▸ Excerpted data:
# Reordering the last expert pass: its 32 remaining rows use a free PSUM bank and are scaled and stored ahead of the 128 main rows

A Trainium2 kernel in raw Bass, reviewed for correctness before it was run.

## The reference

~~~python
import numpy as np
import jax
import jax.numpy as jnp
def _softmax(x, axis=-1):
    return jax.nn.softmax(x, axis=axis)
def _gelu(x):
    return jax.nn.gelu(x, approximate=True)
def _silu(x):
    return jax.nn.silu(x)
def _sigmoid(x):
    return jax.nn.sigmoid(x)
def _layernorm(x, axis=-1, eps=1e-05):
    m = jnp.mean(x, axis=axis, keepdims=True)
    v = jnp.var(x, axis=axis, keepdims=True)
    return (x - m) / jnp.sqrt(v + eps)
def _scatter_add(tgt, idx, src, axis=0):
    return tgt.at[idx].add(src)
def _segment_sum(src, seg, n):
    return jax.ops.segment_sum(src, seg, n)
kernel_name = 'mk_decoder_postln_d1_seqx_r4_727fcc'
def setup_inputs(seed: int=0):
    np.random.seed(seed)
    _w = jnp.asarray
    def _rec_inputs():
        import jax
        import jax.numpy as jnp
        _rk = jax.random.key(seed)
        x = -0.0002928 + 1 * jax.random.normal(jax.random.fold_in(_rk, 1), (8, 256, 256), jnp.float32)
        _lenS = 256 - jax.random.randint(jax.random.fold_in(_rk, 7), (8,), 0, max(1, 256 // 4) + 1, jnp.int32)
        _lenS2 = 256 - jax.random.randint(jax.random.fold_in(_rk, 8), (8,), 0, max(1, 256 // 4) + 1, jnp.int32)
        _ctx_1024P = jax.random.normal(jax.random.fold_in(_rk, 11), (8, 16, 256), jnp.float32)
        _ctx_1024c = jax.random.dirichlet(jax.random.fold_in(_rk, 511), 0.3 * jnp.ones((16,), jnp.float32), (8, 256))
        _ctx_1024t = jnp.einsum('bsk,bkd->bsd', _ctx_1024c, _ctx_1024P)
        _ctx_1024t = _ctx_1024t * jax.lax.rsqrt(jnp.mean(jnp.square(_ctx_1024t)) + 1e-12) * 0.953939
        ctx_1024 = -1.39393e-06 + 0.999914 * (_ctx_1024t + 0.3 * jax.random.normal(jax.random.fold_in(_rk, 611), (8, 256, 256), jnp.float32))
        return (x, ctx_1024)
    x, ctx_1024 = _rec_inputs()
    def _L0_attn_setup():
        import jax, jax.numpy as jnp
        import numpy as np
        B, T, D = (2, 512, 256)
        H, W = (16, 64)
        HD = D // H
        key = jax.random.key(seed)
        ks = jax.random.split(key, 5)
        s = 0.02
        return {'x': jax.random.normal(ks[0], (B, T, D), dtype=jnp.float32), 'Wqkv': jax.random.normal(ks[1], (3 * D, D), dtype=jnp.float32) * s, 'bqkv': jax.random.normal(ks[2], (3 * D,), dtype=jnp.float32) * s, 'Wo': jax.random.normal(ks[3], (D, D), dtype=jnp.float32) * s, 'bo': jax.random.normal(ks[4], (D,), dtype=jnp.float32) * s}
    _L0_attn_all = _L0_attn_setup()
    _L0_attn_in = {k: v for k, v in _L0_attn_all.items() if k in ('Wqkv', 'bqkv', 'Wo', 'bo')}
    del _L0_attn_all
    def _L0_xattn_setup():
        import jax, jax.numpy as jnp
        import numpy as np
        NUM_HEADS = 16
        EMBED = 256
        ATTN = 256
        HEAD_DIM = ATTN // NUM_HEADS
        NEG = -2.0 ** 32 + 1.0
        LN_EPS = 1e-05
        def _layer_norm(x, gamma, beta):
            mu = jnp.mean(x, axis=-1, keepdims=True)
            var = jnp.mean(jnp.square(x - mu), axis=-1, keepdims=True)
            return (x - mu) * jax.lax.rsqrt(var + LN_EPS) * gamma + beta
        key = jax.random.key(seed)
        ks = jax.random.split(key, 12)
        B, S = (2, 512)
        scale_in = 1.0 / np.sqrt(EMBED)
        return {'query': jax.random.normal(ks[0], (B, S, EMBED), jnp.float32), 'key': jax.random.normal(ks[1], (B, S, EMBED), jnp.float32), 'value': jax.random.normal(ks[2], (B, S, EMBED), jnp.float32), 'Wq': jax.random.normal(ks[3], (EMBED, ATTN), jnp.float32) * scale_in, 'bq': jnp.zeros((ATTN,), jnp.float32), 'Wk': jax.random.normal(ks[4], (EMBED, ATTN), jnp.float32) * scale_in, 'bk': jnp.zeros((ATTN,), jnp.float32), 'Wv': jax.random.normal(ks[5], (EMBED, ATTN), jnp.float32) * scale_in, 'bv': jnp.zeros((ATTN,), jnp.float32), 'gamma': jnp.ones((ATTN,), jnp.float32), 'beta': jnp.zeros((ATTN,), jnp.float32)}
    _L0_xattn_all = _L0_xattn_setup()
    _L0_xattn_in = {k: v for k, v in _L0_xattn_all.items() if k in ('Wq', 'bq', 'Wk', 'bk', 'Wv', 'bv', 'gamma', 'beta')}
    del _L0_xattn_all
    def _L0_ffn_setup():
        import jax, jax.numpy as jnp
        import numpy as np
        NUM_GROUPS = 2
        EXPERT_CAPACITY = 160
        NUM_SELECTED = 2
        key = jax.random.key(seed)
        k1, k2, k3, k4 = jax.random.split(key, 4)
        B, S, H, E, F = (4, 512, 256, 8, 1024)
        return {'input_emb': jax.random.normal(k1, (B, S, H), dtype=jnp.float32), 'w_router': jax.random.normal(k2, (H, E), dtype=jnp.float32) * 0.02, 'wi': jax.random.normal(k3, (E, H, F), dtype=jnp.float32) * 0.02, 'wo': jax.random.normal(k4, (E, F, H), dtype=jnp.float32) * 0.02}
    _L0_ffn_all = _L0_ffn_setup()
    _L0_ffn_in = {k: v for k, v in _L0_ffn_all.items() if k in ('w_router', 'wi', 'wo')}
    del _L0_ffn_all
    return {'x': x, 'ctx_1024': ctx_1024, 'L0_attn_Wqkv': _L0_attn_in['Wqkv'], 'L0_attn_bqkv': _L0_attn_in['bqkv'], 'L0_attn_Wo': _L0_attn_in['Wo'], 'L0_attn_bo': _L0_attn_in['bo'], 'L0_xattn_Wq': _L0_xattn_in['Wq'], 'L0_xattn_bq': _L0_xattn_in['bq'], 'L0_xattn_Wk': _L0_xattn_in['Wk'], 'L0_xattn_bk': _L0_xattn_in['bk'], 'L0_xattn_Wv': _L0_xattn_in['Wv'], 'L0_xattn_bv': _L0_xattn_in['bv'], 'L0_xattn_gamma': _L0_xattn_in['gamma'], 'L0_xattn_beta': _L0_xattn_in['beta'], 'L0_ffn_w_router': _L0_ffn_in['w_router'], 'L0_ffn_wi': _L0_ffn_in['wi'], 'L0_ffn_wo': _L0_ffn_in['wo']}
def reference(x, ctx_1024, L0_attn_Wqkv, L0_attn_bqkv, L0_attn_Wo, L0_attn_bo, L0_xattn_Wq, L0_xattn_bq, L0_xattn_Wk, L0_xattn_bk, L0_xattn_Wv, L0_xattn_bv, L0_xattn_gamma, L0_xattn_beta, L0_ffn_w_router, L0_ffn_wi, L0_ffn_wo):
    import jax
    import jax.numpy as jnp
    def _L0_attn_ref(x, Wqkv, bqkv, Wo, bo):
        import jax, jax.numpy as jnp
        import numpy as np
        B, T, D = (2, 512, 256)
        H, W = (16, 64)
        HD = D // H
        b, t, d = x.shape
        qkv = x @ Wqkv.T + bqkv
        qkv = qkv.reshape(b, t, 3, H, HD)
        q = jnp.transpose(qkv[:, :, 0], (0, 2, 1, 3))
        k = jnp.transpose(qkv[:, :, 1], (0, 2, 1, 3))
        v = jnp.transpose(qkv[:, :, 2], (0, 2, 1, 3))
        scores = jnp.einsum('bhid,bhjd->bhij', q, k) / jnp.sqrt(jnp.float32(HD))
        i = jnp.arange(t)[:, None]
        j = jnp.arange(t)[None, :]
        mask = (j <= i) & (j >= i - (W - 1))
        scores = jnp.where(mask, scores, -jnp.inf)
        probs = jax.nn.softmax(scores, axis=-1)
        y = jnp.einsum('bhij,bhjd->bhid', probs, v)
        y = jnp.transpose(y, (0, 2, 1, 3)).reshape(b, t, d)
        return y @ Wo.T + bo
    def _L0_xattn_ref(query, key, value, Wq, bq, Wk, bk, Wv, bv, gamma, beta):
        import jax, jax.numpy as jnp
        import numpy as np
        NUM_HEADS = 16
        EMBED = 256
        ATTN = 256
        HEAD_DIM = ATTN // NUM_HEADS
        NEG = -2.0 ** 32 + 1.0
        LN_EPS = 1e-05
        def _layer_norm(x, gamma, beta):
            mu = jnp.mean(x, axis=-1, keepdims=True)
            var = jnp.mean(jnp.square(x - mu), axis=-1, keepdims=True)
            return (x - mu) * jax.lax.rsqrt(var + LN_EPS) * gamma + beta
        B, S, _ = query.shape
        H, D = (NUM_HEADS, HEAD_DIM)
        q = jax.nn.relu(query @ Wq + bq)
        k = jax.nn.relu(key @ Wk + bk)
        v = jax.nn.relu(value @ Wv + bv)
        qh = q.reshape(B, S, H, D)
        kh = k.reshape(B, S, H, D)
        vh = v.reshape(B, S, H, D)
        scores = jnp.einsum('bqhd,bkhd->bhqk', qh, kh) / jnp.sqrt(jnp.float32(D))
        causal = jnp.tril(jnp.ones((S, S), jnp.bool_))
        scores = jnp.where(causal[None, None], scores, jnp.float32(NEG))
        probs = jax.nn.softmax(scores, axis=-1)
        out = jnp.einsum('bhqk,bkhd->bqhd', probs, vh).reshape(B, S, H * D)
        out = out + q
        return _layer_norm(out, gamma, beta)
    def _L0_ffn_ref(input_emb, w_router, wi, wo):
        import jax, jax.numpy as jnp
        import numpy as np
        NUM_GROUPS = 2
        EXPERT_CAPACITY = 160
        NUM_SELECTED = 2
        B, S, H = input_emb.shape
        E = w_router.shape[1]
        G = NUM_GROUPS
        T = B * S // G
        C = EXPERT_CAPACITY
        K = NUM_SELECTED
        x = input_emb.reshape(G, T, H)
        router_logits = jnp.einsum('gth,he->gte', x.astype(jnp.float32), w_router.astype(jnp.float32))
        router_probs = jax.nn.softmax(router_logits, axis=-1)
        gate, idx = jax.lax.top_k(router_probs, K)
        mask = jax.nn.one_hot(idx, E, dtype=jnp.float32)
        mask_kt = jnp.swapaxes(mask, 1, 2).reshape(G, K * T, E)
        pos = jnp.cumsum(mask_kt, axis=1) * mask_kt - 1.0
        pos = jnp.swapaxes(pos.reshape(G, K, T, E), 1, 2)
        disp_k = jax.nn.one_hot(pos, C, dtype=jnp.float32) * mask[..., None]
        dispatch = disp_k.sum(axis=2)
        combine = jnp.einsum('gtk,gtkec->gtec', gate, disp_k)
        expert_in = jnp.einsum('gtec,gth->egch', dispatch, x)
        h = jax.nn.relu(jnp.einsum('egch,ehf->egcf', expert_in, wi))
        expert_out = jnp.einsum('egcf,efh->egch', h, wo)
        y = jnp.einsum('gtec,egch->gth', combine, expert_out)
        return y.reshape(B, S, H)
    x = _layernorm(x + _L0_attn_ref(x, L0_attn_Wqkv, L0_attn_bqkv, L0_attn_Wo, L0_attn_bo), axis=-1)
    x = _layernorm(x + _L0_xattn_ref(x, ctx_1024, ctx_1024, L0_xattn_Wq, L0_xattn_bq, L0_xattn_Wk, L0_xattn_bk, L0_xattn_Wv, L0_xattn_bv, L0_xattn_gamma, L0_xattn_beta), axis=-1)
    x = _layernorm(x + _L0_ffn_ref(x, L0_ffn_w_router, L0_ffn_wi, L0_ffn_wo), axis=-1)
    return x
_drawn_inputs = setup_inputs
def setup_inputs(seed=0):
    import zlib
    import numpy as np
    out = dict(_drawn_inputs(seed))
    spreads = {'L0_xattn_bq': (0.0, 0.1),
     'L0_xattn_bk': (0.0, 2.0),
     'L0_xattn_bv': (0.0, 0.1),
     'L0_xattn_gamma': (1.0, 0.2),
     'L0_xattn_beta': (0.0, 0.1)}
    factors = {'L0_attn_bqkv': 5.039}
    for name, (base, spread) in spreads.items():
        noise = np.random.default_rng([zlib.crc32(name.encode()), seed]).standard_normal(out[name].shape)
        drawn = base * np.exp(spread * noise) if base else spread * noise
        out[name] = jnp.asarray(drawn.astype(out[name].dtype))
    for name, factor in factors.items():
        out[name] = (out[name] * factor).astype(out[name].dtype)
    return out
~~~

▸ Problem to solve: Out of the listing above, reproduce exactly the lines from the one with "return tgt.at[idx].add(src)" up to and including the one with "8), (8,), 0, max(1, 256".

▸ Answer for this exercise:
    return tgt.at[idx].add(src)
def _segment_sum(src, seg, n):
    return jax.ops.segment_sum(src, seg, n)
kernel_name = 'mk_decoder_postln_d1_seqx_r4_727fcc'
def setup_inputs(seed: int=0):
    np.random.seed(seed)
    _w = jnp.asarray
    def _rec_inputs():
        import jax
        import jax.numpy as jnp
        _rk = jax.random.key(seed)
        x = -0.0002928 + 1 * jax.random.normal(jax.random.fold_in(_rk, 1), (8, 256, 256), jnp.float32)
        _lenS = 256 - jax.random.randint(jax.random.fold_in(_rk, 7), (8,), 0, max(1, 256 // 4) + 1, jnp.int32)
        _lenS2 = 256 - jax.random.randint(jax.random.fold_in(_rk, 8), (8,), 0, max(1, 256 // 4) + 1, jnp.int32)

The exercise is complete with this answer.